Harpstedt – Renovierung, Eröffnungsparty, Zwangsschließung: Nein, so hatte sich Klaus Bublitz seinen Einstieg als neuer Pächter der Harpstedter Traditionskneipe „Zur alten Herberge“ nicht vorgestellt. Die Coronakrise mit einem langen Lockdown als Folge der Pandemie bremste den Delmenhorster regelrecht aus. Ein Quartal lang konnte er keine Einnahmen aus der Schankwirtschaft ziehen. Dem 45-Jährigen kam zugute, dass er hauptberuflich als Kraftfahrer mit dem Brummi unterwegs ist. Die Kneipe sei für ihn Nebenerwerb und Hobby, sagt er.

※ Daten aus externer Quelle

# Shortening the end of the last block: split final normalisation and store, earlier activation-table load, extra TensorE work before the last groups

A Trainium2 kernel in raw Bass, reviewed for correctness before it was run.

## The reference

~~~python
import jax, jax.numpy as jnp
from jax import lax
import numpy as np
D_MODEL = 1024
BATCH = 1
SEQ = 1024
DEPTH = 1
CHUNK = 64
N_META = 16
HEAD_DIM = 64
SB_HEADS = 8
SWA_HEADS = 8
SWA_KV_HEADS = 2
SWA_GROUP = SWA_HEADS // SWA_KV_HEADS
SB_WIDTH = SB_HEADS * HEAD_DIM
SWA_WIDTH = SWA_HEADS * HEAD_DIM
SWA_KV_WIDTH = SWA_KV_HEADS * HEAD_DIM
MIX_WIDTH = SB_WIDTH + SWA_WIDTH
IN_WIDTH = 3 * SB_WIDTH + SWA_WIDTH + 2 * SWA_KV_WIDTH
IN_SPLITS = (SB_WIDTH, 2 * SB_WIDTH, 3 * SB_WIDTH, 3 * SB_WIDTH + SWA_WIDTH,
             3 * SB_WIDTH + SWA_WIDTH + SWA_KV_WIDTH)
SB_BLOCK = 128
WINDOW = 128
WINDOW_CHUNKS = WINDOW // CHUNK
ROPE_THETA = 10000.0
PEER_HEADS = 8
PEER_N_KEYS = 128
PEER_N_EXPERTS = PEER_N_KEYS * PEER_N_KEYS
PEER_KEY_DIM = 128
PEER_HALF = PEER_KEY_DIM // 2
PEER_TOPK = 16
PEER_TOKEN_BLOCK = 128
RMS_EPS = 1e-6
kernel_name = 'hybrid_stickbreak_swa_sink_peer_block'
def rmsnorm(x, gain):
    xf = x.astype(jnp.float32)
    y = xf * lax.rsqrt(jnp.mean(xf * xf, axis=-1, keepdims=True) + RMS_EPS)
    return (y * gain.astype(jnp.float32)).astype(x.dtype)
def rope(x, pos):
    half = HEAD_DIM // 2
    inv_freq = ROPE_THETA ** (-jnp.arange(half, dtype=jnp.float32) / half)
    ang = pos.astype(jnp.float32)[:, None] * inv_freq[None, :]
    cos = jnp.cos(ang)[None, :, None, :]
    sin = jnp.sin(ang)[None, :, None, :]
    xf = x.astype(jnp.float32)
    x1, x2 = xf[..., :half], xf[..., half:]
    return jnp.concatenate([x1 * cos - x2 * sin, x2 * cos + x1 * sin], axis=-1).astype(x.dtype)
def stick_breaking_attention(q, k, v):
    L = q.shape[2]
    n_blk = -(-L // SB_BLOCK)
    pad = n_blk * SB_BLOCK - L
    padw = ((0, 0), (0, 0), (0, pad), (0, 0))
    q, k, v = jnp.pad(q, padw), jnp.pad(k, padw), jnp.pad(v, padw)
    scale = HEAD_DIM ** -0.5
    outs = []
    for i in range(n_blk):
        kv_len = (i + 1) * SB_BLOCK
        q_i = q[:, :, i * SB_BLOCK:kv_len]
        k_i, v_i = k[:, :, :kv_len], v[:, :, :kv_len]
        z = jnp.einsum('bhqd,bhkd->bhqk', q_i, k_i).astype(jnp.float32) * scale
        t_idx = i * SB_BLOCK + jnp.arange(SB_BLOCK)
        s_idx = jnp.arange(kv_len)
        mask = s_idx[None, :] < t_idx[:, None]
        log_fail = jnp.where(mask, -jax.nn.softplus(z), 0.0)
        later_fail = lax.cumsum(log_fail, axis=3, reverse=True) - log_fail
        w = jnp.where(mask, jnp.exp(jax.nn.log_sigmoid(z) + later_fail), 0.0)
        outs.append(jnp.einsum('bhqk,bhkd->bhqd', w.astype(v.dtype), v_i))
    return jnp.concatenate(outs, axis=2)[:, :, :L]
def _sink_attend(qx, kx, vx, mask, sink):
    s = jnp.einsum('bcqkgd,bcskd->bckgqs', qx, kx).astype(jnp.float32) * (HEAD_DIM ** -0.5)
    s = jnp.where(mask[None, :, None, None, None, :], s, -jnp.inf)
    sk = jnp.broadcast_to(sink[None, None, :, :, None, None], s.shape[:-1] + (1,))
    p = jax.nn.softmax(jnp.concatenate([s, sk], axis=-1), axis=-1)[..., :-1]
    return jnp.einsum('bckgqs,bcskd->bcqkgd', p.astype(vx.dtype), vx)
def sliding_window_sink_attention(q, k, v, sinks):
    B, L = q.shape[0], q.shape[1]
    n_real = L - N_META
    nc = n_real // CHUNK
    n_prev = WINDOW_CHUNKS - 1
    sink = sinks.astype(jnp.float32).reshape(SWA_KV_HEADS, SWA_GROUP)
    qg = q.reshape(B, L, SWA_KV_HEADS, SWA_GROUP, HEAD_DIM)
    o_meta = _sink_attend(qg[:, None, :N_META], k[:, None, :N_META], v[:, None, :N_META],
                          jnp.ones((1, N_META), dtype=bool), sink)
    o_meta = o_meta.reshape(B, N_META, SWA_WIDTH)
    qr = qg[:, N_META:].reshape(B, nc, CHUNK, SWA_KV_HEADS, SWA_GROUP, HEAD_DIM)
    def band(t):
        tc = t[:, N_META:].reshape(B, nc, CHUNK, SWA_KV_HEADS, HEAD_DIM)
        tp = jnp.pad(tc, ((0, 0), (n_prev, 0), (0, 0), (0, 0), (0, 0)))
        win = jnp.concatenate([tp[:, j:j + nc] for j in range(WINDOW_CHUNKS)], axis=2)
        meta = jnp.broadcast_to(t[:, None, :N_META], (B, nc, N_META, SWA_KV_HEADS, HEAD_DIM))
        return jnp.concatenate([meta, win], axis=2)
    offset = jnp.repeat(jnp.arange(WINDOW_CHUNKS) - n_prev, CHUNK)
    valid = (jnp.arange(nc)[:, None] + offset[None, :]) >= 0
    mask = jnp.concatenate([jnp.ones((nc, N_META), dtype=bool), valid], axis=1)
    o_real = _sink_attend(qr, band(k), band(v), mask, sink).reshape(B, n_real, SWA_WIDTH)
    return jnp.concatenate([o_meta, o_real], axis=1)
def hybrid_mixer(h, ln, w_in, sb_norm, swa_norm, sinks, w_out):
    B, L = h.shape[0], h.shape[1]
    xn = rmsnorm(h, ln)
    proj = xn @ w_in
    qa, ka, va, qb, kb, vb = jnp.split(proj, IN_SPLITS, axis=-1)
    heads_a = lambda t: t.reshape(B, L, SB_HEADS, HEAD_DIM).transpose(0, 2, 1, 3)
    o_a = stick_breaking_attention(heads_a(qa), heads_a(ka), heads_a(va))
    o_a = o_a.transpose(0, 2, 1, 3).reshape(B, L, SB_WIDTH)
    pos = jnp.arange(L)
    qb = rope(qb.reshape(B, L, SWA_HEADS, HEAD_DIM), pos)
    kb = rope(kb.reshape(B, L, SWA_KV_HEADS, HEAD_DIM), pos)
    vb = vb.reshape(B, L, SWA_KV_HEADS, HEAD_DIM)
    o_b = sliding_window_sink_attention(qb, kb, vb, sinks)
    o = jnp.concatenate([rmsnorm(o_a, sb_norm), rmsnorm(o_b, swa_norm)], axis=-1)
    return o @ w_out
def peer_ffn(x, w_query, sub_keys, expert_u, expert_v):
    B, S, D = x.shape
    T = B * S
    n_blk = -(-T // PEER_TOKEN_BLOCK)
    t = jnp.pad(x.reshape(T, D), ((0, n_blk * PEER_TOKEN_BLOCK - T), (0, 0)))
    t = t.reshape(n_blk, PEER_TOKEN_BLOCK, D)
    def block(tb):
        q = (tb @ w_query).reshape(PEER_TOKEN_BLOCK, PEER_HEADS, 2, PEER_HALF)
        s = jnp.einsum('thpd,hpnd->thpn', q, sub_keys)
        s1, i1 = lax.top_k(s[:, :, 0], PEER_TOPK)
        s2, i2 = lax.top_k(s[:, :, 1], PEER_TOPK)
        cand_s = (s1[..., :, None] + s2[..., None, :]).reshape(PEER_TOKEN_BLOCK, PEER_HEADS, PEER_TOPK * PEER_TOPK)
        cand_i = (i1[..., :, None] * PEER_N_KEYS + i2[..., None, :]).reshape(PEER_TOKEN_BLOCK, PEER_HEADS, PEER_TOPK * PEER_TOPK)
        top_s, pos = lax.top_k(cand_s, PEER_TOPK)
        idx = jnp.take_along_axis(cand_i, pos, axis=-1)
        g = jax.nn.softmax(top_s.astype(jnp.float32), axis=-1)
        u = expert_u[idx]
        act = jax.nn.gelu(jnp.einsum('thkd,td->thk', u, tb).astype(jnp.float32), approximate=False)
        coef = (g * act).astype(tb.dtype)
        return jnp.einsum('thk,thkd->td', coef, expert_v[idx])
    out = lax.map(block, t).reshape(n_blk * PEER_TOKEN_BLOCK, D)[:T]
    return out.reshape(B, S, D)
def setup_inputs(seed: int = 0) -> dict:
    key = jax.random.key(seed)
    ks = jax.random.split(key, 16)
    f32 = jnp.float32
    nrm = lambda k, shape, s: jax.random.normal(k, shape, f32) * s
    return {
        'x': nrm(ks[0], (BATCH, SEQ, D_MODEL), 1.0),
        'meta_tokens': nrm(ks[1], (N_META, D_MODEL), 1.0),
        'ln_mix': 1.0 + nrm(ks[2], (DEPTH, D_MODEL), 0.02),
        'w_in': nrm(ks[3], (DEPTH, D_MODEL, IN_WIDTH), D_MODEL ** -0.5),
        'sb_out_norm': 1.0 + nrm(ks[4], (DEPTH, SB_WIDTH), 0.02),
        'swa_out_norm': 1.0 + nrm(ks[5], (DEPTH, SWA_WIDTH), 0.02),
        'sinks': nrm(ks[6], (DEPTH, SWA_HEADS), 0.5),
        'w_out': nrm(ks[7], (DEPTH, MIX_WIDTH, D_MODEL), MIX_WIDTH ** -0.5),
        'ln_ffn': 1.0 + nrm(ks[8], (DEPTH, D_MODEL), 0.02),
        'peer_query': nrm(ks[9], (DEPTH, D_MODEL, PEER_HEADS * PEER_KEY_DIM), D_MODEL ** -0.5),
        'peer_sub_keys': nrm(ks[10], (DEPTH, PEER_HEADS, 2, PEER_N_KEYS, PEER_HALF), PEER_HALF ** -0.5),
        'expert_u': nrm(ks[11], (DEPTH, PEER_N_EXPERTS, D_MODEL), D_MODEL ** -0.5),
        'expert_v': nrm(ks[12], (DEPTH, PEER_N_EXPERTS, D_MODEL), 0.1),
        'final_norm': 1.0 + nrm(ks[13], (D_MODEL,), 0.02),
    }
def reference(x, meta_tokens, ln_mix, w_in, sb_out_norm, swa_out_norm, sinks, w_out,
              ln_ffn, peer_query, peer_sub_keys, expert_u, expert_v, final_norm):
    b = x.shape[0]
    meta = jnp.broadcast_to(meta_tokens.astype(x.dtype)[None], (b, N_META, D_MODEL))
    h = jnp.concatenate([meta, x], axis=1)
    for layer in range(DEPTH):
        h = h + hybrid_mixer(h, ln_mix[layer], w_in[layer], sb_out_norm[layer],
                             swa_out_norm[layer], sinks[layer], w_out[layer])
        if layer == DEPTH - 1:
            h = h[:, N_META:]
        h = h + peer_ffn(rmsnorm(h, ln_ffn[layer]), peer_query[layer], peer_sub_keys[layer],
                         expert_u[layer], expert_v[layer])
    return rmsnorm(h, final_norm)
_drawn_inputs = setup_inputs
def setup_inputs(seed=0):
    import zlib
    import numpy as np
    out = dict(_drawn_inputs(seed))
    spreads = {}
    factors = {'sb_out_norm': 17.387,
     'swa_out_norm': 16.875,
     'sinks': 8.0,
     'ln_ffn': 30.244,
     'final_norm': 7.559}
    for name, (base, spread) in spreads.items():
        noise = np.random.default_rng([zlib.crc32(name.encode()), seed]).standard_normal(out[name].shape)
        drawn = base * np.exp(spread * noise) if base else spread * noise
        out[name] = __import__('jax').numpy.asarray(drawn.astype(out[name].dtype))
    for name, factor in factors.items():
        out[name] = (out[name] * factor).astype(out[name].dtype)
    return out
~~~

Die Immobilie an der Ecke Mühlenweg/Burgstraße, die auch die Polizeistation beherbergt, gehört Edo Beneking. Nach der langen Zwangspause sind die Stammgäste inzwischen zurückgekehrt. Die Knobler dürften allerdings noch nicht wieder alle am Stammtisch sitzen und die Würfel kreisen lassen, weiß Klaus Bublitz, weil das nicht im Einklang mit Abstandsgebot und Zwei-Haushalte-Regelung stünde. Helfend zur Seite steht dem Betreiber der Raucherkneipe seine Schwägerin Sandra Tobihn aus Dünsen, die bereits zu Zeiten des vorherigen Pächters Metin Kalabalik oft den Thekendienst übernahm. Der Kneipenbetrieb darf vorerst nur unter Coronabedingungen laufen, also mit Einschränkungen. Das heißt für die Gäste vor allem: Kontaktdaten in Formulare eintragen und mindestens anderthalb Meter Distanz zum Nebenmann wahren. Party machen mit vielen Leuten aus mehr als zwei Hausständen bleibt indes tabu.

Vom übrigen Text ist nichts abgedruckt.